I then have a thread that receives messages from the network and assigns the work to either the threadA or threadB, depending on who the update message is for. That way the reader/network thread isn't stalled, and the messages for Alice are in-order and the messages for Bob are in-order, too.

I don't care if Alice thread is a little bit behind Bob thread chronologically, as long as the individual account feeds are in-order.


Implementation Details

This is very similar to a thread pool, except the threads are essentially locked to a fixed-size array of size 2, and I use the same thread for each feed.

I create a AccountThread class which maintains a queue of JSON messages to be processed as soon as possible within the class.

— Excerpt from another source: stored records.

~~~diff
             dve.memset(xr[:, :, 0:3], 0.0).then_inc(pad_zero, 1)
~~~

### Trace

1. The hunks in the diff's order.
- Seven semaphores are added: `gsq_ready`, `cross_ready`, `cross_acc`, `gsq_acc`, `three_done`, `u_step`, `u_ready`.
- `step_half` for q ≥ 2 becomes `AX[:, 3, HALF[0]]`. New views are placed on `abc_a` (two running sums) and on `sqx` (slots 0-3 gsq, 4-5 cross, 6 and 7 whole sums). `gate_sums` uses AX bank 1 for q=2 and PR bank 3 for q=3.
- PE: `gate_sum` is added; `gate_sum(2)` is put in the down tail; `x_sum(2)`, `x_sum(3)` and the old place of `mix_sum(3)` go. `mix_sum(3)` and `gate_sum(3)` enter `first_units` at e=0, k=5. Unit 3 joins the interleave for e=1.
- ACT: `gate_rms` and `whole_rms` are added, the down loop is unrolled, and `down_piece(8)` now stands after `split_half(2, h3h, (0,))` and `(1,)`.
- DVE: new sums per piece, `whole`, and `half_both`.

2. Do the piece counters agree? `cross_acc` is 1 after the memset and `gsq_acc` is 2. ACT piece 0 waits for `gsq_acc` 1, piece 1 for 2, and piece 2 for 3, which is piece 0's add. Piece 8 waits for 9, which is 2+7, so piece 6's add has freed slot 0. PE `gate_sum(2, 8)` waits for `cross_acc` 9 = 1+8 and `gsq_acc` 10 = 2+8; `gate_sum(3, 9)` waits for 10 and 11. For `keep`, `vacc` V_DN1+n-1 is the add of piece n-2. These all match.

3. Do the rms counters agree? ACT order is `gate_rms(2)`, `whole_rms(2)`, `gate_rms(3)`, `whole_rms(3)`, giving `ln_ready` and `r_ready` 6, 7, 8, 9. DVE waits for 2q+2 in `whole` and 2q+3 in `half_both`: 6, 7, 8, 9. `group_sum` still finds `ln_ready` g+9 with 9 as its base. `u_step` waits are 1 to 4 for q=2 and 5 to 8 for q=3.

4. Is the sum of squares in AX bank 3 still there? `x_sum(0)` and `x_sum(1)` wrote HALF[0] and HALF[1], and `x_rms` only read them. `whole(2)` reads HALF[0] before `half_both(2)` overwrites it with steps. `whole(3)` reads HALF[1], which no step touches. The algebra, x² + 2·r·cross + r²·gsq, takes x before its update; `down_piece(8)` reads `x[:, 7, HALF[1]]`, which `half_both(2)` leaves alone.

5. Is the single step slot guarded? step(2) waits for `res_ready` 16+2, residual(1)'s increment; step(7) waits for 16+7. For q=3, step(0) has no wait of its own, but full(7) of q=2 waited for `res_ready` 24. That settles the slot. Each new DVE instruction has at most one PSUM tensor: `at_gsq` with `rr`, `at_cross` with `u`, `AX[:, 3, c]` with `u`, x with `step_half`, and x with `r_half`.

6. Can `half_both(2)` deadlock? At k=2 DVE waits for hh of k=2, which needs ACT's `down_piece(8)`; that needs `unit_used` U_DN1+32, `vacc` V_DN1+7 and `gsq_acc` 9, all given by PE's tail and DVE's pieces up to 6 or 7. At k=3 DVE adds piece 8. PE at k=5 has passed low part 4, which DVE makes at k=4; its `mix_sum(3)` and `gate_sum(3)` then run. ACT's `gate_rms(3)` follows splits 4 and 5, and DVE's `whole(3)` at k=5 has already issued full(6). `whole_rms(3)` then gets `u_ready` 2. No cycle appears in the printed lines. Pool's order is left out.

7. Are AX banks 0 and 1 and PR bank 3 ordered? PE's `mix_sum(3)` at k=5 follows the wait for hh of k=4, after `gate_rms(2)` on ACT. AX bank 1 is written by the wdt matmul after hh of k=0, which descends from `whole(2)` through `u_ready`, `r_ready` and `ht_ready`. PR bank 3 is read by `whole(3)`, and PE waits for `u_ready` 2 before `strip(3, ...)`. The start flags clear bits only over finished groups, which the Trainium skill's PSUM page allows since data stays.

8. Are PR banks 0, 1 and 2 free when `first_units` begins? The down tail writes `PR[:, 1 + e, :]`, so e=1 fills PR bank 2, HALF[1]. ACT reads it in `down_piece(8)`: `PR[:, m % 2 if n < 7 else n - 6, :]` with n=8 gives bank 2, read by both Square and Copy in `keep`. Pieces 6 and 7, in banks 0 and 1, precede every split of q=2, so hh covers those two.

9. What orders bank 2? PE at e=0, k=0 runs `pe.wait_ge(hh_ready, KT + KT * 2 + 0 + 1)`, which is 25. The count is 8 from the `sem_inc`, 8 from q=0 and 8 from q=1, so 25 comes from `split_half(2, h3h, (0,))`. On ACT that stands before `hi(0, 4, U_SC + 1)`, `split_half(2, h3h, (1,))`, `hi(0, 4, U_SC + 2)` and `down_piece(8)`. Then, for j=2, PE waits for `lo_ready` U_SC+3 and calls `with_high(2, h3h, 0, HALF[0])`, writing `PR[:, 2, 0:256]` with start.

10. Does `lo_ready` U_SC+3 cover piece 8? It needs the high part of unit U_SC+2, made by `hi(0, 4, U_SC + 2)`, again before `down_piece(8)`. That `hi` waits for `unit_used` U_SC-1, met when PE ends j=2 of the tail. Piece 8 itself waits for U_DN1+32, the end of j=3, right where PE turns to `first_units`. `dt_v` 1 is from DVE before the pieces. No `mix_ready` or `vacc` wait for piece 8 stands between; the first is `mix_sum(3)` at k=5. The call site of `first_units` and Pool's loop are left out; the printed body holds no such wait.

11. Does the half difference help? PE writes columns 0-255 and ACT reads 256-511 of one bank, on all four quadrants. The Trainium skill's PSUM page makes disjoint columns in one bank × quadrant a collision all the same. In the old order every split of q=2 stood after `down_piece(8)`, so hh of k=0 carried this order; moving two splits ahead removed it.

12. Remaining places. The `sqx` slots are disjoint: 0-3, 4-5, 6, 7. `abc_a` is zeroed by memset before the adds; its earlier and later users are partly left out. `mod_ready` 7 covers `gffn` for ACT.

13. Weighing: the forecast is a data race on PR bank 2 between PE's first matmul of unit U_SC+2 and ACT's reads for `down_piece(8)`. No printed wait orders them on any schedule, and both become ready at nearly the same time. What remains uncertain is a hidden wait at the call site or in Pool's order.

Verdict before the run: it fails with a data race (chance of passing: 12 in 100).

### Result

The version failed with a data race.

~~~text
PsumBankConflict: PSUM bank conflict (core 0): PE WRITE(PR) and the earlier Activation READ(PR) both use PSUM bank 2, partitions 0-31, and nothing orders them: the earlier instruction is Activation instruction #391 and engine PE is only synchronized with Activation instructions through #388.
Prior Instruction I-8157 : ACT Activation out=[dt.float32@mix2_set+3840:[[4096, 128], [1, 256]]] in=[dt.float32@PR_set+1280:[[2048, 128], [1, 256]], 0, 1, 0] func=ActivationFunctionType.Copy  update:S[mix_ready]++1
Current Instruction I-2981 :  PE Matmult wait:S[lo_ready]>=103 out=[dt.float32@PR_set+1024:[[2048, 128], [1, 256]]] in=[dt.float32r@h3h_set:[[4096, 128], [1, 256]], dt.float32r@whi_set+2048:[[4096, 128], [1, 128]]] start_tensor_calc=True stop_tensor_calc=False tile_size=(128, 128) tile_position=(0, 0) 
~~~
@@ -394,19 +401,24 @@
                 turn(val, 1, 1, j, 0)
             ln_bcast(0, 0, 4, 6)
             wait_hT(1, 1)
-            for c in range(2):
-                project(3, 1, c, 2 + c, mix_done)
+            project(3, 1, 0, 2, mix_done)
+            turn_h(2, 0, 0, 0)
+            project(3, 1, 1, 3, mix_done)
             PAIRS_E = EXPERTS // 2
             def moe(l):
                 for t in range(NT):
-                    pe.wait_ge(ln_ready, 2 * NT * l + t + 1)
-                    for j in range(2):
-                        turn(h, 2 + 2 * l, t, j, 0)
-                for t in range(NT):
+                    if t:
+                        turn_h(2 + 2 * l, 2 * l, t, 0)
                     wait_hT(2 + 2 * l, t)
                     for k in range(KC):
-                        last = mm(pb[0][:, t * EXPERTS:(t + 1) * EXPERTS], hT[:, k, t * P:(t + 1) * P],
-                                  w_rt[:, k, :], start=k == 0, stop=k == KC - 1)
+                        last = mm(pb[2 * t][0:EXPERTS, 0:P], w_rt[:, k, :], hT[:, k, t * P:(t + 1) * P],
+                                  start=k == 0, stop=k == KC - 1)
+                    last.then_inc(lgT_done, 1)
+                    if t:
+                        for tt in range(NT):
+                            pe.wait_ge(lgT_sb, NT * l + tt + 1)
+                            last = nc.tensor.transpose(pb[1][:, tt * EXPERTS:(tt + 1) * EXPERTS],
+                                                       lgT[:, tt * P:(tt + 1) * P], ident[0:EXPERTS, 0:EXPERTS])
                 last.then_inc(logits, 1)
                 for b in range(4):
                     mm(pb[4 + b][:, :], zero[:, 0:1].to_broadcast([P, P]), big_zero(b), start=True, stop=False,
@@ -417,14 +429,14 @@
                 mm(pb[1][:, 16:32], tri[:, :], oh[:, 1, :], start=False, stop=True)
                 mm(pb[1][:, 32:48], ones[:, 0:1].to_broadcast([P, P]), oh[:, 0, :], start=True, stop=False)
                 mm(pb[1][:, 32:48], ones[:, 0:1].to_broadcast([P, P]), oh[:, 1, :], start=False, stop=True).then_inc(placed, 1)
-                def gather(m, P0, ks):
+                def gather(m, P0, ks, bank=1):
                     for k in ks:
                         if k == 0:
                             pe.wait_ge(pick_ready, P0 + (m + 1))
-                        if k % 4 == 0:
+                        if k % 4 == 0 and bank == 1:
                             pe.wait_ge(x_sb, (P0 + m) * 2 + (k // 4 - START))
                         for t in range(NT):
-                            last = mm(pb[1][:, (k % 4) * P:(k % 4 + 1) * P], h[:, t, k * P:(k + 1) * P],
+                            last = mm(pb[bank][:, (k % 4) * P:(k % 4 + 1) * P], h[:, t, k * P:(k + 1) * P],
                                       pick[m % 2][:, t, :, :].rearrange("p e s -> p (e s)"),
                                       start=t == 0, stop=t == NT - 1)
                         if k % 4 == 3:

Here is the code for that:

#include <queue>
#include <string>
#include <condition_variable>
#include <mutex>

using namespace std;
class AccountThread {

public:
    AccountThread(const string& name) : name(name) { }

    void add_message(const string& d) {
        this->message_queue.push(d);
        this->cv.notify_all(); // could also do notify_one but whatever
    }

    void run_parsing_loop() {
        while (true) {
            std::unique_lock<std::mutex> mlock(lock_mutex);
            cv.wait(mlock, [&] {
                return this->is_dead || this->message_queue.size() > 0;
            });

            if (this->is_dead) { break; }

            const auto message = this->message_queue.front();
            this->message_queue.pop();

            // Do message parsing...
        }
    }

    void kill_thread() {
        this->is_dead = true;
    }


private:
    const string& name;

    condition_variable cv;
    mutex lock_mutex;
    queue<string> message_queue;

    // To Kill Thread if Needed
    bool is_dead;
};

I can add the main.cpp code, but it's essentially just a reader loop that calls thread.add_message(message) based on what the account name is.


Question

Why do I need the lock_mutex here? I don't see it's purpose since this class is essentially single-threaded. Is there a better design pattern for this? I feel like if I'm including a variable that I don't really need, such as the mutex then I'm using the wrong design pattern for this task.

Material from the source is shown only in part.